La moitié des entreprises met en avant les restrictions au financement
Le Maroc n’échappe pas à la règle. A quelques nuances néanmoins. Si la faiblesse de son secteur privé est signalée au même titre que dans les autres pays de la région, les types de contraintes qui le handicapent diffèrent cependant. Le coût du financement, la fiscalité, le coût des terrains et l’électricité sont cités par les entreprises privées marocaines comme étant des difficultés majeures. Alors que dans toute la région MENA, l’incertitude macroéconomique et la fiscalité, suivies par la corruption, le coût du financement et la concurrence déloyale (ou informelle) viennent en tête des obstacles montrés du doigt par le secteur privé.
Il faut dire que la bête noire du secteur privé au Maroc est incontestablement l’accès au financement et le problème de la fiscalité. Parmi les pays de la région ayant fait l’objet de l’enquête, seules les entreprises marocaines sondées par la Banque mondiale ont cité le coût du financement comme première contrainte au développement de leurs activités. Le rapport indique que le taux d’insatisfaction élevé dans le domaine du financement au Maroc, comme en Arabie Saoudite et au Liban, est dû essentiellement à «l’intensité de la demande sur les crédits» bancaires. Les difficultés d’accès au crédit touchent plus particulièrement les petites entreprises perçues par les banques comme étant moins transparentes financièrement que les grandes entreprises.

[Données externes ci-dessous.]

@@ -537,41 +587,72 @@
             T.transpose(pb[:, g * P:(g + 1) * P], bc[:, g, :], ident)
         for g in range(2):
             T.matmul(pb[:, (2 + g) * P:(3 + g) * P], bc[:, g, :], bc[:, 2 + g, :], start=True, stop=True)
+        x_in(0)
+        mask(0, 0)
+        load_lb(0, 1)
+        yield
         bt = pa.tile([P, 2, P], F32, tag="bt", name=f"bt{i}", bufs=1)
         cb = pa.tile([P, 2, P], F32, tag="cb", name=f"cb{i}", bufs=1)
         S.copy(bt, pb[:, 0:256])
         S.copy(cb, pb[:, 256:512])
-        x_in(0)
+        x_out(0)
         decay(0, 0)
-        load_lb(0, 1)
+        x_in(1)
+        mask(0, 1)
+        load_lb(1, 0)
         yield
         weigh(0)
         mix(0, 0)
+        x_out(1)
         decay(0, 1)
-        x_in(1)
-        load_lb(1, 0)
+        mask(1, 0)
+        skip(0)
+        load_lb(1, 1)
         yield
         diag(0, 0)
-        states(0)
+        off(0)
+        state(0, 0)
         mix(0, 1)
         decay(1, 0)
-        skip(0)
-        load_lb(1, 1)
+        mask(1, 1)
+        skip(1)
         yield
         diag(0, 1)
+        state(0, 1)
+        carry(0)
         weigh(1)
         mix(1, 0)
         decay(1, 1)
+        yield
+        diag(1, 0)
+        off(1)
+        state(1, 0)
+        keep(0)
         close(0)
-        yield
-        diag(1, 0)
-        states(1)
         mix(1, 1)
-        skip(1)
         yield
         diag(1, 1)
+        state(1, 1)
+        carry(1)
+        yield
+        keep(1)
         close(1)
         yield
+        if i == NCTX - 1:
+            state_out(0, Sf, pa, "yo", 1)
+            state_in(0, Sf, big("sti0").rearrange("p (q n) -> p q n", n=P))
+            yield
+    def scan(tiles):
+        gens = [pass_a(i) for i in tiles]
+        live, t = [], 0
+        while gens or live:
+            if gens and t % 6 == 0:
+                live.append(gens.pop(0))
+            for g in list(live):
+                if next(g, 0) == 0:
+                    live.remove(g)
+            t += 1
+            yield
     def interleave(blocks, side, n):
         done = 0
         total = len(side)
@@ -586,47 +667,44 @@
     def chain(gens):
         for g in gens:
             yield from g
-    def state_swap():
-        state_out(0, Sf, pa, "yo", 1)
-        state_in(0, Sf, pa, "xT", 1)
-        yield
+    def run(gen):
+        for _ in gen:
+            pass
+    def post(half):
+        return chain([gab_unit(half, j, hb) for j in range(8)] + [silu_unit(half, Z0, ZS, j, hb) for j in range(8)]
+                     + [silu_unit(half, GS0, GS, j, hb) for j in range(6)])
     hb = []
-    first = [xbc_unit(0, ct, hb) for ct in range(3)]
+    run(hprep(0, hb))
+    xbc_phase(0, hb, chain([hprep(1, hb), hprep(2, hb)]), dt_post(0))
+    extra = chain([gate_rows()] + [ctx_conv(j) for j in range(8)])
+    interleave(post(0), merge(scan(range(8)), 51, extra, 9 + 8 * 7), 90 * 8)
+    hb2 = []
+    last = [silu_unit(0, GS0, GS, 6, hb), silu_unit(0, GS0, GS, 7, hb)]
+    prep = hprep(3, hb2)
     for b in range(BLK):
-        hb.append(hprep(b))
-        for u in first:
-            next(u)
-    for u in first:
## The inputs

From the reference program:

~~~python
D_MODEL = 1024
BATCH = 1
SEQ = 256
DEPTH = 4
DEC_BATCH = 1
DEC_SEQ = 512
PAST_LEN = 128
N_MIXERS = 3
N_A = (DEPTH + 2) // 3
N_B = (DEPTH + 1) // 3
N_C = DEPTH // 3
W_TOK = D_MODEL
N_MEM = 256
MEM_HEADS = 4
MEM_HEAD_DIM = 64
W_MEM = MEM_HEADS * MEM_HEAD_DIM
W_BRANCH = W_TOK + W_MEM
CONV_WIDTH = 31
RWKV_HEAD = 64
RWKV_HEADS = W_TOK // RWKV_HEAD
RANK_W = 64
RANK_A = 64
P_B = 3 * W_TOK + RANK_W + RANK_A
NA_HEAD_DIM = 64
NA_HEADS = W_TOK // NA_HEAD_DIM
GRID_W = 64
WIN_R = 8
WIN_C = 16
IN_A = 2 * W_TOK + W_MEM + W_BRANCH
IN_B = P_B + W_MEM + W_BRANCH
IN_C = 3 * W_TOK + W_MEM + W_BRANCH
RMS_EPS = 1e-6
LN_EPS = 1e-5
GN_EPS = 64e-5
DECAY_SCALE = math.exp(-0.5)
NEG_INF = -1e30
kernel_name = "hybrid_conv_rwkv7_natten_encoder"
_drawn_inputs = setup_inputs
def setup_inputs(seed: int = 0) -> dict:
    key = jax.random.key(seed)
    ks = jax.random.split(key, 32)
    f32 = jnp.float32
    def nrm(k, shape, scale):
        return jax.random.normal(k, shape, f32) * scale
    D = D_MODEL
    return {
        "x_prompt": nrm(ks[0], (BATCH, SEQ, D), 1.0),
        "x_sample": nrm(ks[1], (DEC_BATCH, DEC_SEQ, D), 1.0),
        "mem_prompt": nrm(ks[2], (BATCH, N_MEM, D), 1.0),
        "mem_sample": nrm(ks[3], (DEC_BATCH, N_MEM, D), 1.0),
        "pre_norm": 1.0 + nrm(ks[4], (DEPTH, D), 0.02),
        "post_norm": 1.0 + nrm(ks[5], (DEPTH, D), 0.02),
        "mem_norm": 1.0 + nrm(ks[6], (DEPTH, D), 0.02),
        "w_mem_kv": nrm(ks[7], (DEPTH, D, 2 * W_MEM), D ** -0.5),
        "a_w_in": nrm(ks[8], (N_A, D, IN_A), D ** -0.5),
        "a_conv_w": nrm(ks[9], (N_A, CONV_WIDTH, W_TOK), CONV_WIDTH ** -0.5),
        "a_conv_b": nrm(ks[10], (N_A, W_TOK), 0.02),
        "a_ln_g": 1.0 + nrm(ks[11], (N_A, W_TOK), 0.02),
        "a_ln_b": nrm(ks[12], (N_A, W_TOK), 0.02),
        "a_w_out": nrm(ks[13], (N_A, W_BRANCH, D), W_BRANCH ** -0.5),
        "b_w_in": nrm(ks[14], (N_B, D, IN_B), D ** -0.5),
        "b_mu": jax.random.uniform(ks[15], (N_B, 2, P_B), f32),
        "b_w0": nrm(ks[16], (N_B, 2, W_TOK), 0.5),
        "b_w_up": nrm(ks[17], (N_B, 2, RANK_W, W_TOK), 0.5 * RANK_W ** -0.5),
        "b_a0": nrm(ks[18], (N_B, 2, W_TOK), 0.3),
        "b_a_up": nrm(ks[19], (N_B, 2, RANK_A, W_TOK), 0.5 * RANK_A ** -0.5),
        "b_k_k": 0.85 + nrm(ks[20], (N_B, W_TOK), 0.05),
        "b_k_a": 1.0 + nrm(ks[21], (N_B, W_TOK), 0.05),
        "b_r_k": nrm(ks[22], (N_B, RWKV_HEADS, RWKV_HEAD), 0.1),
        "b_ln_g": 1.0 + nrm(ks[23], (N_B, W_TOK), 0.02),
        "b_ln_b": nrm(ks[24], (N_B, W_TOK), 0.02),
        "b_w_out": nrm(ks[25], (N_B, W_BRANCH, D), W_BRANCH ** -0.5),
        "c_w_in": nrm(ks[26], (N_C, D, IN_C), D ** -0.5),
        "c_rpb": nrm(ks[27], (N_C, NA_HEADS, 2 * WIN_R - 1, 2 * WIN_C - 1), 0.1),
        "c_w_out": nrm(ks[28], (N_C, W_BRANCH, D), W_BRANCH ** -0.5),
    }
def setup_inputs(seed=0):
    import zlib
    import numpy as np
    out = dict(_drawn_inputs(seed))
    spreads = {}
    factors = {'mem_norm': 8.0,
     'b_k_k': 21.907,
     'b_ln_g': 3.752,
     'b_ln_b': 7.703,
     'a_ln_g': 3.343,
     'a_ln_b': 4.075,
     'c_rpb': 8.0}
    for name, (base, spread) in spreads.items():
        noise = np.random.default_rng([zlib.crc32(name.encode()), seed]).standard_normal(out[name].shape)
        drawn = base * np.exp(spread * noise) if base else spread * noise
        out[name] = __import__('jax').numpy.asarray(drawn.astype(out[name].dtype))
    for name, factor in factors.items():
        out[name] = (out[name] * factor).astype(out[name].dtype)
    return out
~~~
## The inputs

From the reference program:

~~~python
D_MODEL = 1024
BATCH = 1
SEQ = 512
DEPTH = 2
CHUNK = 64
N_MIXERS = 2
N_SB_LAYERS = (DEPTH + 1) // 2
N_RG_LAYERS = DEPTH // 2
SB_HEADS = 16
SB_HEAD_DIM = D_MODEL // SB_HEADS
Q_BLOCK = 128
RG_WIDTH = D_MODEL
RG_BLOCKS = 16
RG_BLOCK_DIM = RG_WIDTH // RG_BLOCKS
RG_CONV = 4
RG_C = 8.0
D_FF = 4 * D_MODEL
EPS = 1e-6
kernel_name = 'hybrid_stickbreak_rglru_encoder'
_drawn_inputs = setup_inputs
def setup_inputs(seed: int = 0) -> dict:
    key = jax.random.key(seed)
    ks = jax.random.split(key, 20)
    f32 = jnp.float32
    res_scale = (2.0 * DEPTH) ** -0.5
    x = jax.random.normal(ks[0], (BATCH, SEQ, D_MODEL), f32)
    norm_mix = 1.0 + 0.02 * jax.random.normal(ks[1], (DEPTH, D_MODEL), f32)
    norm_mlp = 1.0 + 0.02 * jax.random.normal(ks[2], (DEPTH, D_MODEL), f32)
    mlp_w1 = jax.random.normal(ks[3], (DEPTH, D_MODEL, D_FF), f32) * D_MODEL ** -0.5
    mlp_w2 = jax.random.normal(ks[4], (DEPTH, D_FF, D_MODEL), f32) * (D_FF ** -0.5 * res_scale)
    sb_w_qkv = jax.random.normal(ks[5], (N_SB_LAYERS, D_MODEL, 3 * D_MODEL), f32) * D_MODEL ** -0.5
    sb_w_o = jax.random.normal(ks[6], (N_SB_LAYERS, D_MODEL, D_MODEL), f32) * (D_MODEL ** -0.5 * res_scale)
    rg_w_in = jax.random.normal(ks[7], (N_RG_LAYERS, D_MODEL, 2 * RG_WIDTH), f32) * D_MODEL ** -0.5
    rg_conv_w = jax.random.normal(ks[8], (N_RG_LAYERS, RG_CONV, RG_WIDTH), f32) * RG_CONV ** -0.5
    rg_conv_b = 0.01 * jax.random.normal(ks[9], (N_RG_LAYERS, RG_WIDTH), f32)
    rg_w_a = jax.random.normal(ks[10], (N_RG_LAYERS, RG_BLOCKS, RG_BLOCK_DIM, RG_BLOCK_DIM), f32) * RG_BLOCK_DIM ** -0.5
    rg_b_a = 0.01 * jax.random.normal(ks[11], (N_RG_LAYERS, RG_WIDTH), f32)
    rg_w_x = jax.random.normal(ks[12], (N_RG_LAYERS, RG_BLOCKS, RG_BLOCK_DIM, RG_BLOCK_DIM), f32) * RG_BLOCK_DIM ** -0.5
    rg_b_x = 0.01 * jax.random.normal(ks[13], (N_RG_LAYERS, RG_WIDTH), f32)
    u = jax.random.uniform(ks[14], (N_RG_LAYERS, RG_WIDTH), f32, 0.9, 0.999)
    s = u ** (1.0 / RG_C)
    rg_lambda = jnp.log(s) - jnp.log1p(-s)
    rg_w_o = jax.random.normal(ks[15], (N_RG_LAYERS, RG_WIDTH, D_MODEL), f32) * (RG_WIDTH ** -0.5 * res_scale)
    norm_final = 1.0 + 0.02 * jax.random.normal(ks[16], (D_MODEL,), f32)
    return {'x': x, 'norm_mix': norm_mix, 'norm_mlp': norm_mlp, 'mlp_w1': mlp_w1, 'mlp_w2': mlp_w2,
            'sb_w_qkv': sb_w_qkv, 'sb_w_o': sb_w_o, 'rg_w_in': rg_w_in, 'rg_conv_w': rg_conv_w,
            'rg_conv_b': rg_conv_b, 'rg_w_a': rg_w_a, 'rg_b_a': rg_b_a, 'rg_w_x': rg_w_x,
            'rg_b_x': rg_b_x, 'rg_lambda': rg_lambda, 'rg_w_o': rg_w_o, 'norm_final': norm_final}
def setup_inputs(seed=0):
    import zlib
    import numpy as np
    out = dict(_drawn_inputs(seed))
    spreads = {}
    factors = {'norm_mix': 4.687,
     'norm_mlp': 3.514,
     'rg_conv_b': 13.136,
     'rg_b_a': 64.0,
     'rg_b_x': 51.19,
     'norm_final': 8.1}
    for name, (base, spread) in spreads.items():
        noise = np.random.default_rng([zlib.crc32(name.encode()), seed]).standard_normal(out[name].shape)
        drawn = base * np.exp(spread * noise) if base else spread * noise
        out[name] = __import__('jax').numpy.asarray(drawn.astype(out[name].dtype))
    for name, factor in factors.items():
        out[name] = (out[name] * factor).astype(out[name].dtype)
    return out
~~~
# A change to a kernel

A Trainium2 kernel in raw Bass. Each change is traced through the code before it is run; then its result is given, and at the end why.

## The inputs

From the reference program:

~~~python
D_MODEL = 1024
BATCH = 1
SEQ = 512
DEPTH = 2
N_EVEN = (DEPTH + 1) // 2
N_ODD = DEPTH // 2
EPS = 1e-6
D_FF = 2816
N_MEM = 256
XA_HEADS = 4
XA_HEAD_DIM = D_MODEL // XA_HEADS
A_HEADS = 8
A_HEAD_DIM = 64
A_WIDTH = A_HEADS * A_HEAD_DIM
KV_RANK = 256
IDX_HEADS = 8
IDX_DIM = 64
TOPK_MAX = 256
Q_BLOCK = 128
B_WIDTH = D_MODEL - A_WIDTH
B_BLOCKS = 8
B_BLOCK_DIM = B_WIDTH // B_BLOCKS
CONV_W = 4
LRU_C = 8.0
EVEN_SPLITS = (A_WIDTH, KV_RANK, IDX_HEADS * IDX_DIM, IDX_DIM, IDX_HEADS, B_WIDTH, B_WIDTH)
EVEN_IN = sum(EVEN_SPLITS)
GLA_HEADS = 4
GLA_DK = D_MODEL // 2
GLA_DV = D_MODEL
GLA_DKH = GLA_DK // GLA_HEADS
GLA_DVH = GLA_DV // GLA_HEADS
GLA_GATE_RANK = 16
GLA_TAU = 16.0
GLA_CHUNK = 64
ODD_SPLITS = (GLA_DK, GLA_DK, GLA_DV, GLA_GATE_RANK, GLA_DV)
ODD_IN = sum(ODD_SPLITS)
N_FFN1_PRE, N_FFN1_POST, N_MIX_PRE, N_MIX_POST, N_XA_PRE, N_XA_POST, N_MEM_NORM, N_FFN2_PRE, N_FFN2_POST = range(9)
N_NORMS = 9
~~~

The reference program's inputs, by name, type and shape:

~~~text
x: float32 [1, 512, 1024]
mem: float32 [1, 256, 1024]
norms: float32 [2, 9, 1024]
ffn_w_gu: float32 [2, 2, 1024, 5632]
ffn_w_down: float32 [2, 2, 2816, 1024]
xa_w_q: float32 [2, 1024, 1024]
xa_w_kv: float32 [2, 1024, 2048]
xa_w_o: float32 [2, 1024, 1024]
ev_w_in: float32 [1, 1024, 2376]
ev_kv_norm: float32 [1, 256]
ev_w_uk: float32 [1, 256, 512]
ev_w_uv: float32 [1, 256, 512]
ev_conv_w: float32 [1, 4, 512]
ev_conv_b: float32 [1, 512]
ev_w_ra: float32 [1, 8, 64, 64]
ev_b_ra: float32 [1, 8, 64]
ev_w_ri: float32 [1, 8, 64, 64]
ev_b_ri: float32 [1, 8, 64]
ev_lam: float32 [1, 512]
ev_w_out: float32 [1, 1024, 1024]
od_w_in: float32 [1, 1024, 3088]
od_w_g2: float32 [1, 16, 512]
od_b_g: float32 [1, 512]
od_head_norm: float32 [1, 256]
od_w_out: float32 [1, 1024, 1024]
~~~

La fiscalité et l’accès aux terrains figurent également parmi les principaux obstacles cités par le secteur privé marocain. Le rapport dénonce ainsi les pratiques de spéculation qui faussent le marché du foncier et pénalisent sérieusement l’environnement des affaires. La bureaucratie administrative est également mise à l’index. Au Maroc et en Egypte, les investisseurs mettent plus de trois mois pour avoir un permis de construire, relève le rapport. Une enquête réalisée auprès d’investisseurs ayant acquis des terrains industriels au Maroc révèle que 50% indiquent que les restrictions au financement ont été le principal obstacle rencontré durant la transaction ; 42% dénoncent le prix élevé du terrain, 38% la mauvaise qualité des routes d’accès et 31% le mauvais emplacement des parcelles acquis. Enfin, le coût de l’énergie est jugé «prohibitif» par la plupart des entreprises qui l’ont cité comme contrainte.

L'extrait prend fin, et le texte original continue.